Sunbirth
Enthralling and surreal, An Yu’s dystopian novel Sunbirth reconsiders approaches to the end of the world.
Though the citizens of Five Poems Lake have had twelve years to adjust to the incremental loss of the sun, they still feel unprepared for its final disappearance. As society breaks down, an unlucky number turn into Beacons, their heads consumed by orbs that light and warm the darkened streets. Dong Ji and her sister, the novel’s narrator, are spared from this fate: Before their father died, he warned Dong Ji not to attempt to become a sun unto herself.

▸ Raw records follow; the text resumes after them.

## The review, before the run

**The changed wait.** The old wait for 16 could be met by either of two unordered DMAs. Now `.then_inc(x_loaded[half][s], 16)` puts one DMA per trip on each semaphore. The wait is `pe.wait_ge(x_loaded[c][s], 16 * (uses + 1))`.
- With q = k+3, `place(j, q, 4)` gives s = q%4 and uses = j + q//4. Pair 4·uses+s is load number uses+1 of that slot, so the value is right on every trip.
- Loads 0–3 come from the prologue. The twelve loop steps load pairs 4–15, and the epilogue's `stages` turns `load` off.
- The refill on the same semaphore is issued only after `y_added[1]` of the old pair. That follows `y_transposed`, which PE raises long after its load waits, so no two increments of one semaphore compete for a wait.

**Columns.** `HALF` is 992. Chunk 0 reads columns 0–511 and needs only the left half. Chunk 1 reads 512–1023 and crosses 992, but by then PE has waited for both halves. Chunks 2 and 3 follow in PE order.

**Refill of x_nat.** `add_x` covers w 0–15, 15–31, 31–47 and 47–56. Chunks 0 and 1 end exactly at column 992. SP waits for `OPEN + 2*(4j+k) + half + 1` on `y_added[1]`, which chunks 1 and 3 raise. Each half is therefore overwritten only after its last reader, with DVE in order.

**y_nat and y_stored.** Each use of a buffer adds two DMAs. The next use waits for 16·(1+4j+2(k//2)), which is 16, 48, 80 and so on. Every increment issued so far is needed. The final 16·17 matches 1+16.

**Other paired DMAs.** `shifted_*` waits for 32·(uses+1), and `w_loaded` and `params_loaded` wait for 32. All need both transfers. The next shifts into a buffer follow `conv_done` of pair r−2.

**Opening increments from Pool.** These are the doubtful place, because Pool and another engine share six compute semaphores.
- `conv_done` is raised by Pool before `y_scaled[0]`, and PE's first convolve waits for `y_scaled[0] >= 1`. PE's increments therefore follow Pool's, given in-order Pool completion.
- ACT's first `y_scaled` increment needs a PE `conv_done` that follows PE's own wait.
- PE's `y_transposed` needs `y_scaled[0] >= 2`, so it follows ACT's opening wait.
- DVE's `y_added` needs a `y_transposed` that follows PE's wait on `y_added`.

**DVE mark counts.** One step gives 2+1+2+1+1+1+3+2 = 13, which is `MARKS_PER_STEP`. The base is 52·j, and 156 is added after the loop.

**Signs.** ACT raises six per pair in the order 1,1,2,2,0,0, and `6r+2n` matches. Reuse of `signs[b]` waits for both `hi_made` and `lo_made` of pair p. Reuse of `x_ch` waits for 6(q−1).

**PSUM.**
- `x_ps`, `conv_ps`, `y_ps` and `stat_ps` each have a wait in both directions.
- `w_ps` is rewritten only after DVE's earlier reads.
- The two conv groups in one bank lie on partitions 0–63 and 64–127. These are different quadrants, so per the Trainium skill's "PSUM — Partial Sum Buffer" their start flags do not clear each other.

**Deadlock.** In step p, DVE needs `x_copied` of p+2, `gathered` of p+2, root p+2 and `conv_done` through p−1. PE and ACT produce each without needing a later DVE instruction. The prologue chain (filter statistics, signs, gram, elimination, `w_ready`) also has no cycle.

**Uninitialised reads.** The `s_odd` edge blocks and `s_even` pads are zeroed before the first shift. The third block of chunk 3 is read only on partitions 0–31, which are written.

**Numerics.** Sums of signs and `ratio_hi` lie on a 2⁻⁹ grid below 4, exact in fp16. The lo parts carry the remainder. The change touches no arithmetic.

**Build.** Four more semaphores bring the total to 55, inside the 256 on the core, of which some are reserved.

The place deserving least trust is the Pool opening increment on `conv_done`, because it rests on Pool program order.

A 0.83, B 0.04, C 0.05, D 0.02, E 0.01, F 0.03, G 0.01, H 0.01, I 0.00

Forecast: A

The novel shifts between a select period of befores and afters with mournful clarity, though it is tender and sparing with its details from the time when the sun’s presence was taken for granted. The narrator, who runs her family’s pharmacy until daily social functions break down, remembers the cool of lake water on her skin on hot days back then, though the lake has been frozen for years. She remembers the pride of being an honest policeman’s daughter, too, though this inheritance is challenged by the photograph that she and Dong Ji find among their father’s ashes—of a Beacon, years before Beacons were known to exist.
The novel’s shift from covering the daily habits of troubled subsistence living toward chaos is abrupt, imparting the inherent fears of apocalyptic disarray. Though the Beacons come to represent humanity-consuming despair, their extinguishable light not reaching the corners that it needs to, stronger flares are lit: In the form of love between sisters, the protection offered by a childhood friend, and the comfort of maintaining a family altar, making bird’s nest soup, or consoling a lonely neighbor.
Sunbirth is an illuminating novel about what people choose to preserve at the end of the world.